_WHAT YOU HAVE TO DO_
Only lines with the string "Fori" are wanted. Pull them out of the data.

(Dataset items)

=-=-=

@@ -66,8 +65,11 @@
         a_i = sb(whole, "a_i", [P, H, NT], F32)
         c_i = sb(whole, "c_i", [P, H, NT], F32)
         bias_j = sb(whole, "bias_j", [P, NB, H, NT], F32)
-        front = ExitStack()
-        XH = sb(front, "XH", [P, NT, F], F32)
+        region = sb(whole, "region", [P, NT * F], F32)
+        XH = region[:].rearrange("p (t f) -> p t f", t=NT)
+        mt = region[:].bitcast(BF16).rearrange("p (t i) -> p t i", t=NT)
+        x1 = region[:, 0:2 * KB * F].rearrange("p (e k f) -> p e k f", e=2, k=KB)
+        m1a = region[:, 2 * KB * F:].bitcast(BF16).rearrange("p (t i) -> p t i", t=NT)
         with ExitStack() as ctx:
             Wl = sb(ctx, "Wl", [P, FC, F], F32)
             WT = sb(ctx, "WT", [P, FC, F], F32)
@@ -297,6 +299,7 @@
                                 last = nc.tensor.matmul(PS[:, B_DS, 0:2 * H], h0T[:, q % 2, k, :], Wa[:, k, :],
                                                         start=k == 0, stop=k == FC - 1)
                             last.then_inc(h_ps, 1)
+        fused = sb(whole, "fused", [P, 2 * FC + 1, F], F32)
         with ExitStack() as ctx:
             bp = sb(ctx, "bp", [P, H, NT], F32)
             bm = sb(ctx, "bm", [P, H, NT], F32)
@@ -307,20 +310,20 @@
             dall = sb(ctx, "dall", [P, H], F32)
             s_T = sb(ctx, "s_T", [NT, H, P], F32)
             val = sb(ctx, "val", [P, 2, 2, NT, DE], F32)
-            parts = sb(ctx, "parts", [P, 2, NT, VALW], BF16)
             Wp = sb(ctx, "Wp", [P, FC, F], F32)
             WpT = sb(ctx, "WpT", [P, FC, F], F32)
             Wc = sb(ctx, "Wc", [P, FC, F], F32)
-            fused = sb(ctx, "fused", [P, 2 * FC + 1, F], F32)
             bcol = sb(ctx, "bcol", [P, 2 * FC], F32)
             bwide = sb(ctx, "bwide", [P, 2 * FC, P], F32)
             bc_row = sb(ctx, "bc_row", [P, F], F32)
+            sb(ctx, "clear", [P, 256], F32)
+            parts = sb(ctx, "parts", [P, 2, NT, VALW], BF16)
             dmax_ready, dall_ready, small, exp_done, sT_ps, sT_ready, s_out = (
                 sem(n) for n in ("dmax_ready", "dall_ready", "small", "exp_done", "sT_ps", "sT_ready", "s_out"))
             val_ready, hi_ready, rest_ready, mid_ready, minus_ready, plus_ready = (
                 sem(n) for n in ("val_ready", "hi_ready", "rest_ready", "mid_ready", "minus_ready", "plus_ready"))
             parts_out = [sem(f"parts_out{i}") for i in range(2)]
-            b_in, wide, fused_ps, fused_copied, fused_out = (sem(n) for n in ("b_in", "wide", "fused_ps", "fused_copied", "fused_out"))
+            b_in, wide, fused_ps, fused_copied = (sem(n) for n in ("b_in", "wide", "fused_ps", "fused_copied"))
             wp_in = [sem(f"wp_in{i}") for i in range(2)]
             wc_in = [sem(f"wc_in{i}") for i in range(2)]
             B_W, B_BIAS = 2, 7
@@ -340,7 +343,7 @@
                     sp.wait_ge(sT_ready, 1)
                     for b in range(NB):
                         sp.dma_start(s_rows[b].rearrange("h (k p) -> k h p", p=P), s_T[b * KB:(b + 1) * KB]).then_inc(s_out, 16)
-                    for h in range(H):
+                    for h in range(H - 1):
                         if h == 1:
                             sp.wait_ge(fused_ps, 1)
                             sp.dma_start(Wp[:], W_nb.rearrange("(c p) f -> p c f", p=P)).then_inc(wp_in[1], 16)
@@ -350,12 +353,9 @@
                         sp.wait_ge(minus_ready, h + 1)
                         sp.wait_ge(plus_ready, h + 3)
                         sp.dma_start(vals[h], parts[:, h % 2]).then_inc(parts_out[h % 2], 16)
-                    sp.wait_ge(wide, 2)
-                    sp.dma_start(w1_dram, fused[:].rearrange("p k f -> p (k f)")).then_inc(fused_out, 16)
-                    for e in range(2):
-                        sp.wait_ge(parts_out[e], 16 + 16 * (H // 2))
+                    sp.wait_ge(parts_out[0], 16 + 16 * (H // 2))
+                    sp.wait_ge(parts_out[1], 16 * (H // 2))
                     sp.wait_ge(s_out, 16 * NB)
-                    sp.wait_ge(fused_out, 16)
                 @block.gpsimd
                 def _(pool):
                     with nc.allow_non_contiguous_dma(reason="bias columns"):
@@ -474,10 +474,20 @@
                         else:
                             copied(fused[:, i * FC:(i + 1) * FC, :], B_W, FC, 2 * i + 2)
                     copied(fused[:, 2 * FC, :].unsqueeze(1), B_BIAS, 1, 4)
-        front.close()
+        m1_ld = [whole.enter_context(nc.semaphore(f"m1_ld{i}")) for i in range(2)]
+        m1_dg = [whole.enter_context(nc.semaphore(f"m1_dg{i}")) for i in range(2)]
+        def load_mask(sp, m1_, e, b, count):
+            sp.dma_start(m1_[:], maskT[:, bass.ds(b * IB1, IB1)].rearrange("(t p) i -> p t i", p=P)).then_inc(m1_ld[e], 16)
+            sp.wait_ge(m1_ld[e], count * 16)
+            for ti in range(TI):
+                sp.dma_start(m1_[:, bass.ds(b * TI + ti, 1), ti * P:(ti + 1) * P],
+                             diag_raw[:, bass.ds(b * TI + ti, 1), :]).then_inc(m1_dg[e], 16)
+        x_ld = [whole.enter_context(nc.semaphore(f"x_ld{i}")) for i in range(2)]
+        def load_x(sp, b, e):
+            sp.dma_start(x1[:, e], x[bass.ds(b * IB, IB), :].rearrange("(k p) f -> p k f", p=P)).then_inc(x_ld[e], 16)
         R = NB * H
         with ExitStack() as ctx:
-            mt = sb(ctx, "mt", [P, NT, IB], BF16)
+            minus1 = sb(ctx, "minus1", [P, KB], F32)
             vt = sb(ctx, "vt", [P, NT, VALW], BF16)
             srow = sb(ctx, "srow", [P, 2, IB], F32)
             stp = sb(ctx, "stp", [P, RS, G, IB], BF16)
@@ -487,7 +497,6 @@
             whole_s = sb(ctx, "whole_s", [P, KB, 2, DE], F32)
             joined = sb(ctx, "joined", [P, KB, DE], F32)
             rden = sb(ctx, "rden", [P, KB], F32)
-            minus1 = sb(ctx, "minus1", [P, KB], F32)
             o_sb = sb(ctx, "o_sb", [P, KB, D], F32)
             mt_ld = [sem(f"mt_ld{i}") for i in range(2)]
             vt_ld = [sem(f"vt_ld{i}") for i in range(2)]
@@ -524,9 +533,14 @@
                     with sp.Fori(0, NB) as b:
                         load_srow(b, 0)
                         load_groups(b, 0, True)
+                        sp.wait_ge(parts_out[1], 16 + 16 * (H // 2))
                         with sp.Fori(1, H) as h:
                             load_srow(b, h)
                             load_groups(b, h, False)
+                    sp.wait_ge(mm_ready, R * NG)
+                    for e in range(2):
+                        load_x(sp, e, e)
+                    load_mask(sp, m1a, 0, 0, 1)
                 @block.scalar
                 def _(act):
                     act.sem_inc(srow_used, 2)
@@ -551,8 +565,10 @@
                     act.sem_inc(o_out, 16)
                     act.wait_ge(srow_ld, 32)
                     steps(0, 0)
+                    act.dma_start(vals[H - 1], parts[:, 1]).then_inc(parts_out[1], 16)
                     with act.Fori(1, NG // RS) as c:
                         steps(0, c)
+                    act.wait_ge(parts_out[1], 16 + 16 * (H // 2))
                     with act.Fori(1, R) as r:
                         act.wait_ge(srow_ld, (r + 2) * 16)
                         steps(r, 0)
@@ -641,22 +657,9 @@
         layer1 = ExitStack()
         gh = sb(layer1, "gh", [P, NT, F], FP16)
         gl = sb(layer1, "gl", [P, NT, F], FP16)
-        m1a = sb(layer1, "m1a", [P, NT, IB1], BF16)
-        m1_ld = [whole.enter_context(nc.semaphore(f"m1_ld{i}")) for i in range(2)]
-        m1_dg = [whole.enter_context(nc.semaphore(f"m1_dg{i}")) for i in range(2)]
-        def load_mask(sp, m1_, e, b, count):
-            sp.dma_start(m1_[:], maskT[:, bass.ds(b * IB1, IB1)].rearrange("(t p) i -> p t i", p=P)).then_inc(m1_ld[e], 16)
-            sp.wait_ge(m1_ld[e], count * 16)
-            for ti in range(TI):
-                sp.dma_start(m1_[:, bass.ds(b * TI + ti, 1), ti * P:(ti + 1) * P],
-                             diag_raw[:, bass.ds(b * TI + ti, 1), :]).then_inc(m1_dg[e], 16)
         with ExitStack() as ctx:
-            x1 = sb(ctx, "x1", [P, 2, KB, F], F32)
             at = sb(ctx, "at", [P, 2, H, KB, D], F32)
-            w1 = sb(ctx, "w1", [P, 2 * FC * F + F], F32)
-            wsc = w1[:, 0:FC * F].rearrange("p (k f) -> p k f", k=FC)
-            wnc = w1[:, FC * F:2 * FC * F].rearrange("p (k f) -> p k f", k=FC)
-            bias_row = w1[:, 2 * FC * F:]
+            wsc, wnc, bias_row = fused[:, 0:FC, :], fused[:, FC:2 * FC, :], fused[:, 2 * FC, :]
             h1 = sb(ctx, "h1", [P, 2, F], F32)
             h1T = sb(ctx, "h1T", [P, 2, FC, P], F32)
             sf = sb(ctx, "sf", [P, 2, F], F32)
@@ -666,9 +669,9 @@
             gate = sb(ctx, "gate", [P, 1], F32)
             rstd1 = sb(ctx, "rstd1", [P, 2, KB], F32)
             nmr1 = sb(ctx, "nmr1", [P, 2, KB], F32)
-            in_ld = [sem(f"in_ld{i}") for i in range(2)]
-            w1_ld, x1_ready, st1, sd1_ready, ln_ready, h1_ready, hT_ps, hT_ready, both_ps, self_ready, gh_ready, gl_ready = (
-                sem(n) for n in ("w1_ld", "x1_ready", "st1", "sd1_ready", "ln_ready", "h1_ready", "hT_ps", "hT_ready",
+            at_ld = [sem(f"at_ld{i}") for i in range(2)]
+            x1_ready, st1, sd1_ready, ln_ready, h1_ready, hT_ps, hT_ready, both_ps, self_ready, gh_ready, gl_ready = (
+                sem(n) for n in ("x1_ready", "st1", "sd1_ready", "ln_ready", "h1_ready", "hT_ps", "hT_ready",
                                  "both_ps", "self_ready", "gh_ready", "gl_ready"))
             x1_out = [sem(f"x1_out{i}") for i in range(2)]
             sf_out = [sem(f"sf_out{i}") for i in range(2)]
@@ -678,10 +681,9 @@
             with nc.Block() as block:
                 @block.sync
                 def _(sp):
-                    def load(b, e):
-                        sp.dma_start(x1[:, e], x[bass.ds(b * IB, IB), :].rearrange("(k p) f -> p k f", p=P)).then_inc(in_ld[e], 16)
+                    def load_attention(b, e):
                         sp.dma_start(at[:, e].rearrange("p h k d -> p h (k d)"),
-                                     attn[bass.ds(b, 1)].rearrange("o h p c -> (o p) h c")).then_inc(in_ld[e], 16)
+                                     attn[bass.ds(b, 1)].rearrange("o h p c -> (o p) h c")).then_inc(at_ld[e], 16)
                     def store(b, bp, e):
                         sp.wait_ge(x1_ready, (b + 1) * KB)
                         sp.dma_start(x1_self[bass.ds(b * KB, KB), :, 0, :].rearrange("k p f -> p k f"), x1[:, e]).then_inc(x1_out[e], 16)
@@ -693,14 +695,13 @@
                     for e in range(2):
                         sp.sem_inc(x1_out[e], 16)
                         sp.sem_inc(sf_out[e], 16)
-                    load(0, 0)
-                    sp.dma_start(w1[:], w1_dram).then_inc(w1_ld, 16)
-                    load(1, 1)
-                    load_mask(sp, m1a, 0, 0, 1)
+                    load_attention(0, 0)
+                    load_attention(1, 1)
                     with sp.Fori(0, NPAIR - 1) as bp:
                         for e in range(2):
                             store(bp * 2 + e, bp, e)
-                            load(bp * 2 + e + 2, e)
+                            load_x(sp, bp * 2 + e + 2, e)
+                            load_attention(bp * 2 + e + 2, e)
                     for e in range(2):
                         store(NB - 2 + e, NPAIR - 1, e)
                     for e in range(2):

=-=-=

_SOLUTION TO THE EXERCISE_
                     with sp.Fori(0, NB) as b:
                         with sp.Fori(1, H) as h:
                     with act.Fori(1, NG // RS) as c:
                     with act.Fori(1, R) as r:
                     with sp.Fori(0, NPAIR - 1) as bp:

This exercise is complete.